A lotion is a low-viscosity topical preparation intended for application to the skin. By contrast, creams and gels have higher viscosity, typically due to lower water content. Lotions are applied to external skin with bare hands, a brush, a clean cloth, or cotton wool.
While a lotion may be used as a medicine delivery system, many lotions, especially hand lotions and body lotions are meant instead to simply smooth, moisturize, soften and perhaps perfume the skin.
Dermatologists can prescribe lotions to treat or prevent skin diseases. It is not unusual for the same drug ingredient to be formulated into a lotion, cream and ointment. Creams are the most convenient of the three but are inappropriate for application to regions of hairy skin such as the scalp, while a lotion is less viscous and may be readily applied to these areas (many medicated shampoos are in fact lotions). Historically, lotions also had an advantage in that they may be spread thinly compared to a cream or ointment and may economically cover a large area of skin, but product research has steadily eroded this distinction. Non-comedogenic lotions are recommended for use on acne prone skin.
Lotions can be used for the delivery to the skin of medications such as:
- Anti-acne agents
- Soothing, smoothing, moisturizing or protective agents (such as calamine)
Since health care workers must wash their hands frequently to prevent disease transmission, hospital-grade lotion is recommended to prevent skin dermatitis caused by frequent exposure to cleaning agents in the soap. A 2006 study found that application of hospital-grade lotion after hand washing significantly reduced skin roughness and dryness.
Cosmetic lotions may be marketed as anti-aging lotions, which can also be classified as a cosmetic in many cases, and may contain fragrances. The Food and Drug Administration voiced concern about lotions not classified as drugs that advertise anti-aging or anti-wrinkle properties.
Most lotions are oil-in-water emulsions using a substance such as cetearyl alcohol to keep the emulsion together, but water-in-oil lotions are also formulated. The key components of a skin care lotion, cream or gel emulsion (that is mixtures of oil and water) are the aqueous and oily phases, an emulgent to prevent separation of these two phases, and, if used, the drug substance or substances. A wide variety of other ingredients such as fragrances, glycerol, petroleum jelly, dyes, preservatives, proteins and stabilizing agents are commonly added to lotions.
Since thickness and consistency are key factors in lotions and creams, it is important to understand the manufacturing process that determines viscosity.
Manufacturing lotions and creams can be completed in two cycles:
- Emollients and lubricants are dispersed in oil with blending and thickening agents.
- Perfume, color and preservatives are dispersed in the water cycle. Active ingredients are broken up in both cycles depending on the raw materials involved and the desired properties of the lotion or cream.
A typical oil-in-water manufacturing process might go like this:
- Step 1: Add flake/powder ingredients to the oil being used to prepare the oil phase.
- Step 2: Disperse active ingredients.
- Step 3: Prepare the water phase containing emulsifiers and stabilizers.
- Step 4: Mix the oil and water to form an emulsion. (Note: This is aided by heating to between 110-185 F (45-85 C) depending on the formulation and viscosity desired.)
- Step 5: Continue mixing until the end product is completed
Careful note should be taken in choosing the right mixing equipment for lotion manufacturing to avoid agglomerates and long processing times. It can make all the difference in manufacturing time and costs. Conventional agitators can present a number of problems including agglomerates and longer processing times. On the other hand, high shear in-line mixers can produce quality lotions and creams without many of the complications encountered with conventional mixers. Sonolation is also a process that is growing in popularity.
Potential health risks
Depending on their composition, lotions can be comedogenic, meaning that they can result in the increased formation of comedones (clogged hair follicles). People who are prone to acne or forming comedones often prefer lotions that are designed to be non-comedogenic (not causing outbreaks).

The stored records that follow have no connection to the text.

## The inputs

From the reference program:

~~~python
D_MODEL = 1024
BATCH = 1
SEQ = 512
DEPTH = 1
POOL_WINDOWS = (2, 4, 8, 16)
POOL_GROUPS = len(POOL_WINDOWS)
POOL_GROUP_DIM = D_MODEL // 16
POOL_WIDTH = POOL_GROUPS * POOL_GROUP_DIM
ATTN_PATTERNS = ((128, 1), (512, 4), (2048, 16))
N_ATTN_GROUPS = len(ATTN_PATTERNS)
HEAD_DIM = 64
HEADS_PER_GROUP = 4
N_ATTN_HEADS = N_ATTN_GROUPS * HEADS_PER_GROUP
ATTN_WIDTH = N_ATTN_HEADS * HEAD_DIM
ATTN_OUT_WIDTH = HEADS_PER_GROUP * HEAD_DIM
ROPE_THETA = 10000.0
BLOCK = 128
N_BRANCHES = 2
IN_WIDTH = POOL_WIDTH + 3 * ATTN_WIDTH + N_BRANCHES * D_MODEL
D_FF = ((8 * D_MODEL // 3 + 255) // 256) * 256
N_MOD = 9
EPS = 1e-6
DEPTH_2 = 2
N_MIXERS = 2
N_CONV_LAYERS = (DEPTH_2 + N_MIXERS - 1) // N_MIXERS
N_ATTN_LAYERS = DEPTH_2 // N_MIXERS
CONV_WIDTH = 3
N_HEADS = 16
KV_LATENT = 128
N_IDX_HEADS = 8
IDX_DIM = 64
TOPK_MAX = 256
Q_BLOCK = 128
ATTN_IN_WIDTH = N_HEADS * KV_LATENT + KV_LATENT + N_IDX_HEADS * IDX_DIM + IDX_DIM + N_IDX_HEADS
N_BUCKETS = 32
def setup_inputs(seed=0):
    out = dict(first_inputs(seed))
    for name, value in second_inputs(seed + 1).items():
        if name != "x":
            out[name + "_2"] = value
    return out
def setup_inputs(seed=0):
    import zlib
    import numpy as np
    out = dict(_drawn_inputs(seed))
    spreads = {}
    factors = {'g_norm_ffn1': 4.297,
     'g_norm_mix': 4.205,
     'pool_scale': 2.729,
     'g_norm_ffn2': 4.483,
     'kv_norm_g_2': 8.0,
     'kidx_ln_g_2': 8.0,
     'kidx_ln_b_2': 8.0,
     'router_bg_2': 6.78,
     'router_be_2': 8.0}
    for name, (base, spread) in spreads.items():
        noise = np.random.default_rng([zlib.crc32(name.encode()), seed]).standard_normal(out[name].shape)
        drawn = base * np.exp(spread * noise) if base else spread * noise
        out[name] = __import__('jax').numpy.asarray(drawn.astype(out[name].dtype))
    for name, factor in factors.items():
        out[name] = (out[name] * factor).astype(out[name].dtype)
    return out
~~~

All topical products, including lotions, can result in the percutaneous (through the skin) absorption of their ingredients. Though this has some use as a route of drug administration, it more commonly results in unintended side effects. For example, medicated lotions such as diprolene are often used with the intention of exerting only local effects, but absorption of the drug through the skin can occur to a small degree, resulting in systemic side effects such as hyperglycemia and glycosuria.
Absorption through the skin is increased when lotions are applied and then covered with an occlusive layer, when they are applied to large areas of the body, or when they are applied to damaged or broken skin.
There is currently no regulation over use of the term "hypoallergenic", and even pediatric skin products with the label were found to still contain allergens. Those with eczema are especially vulnerable to an allergic reaction with lotion, as their compromised skin barrier allows preservatives to bind with and activate immune cells.
The American Academy of Allergy, Asthma, and Immunology warns that natural lotion containing ingredients commonly found in food (such as goats milk, cow's milk, coconut milk, or oil) may introduce new allergies, and an allergic reaction when those foods are later consumed.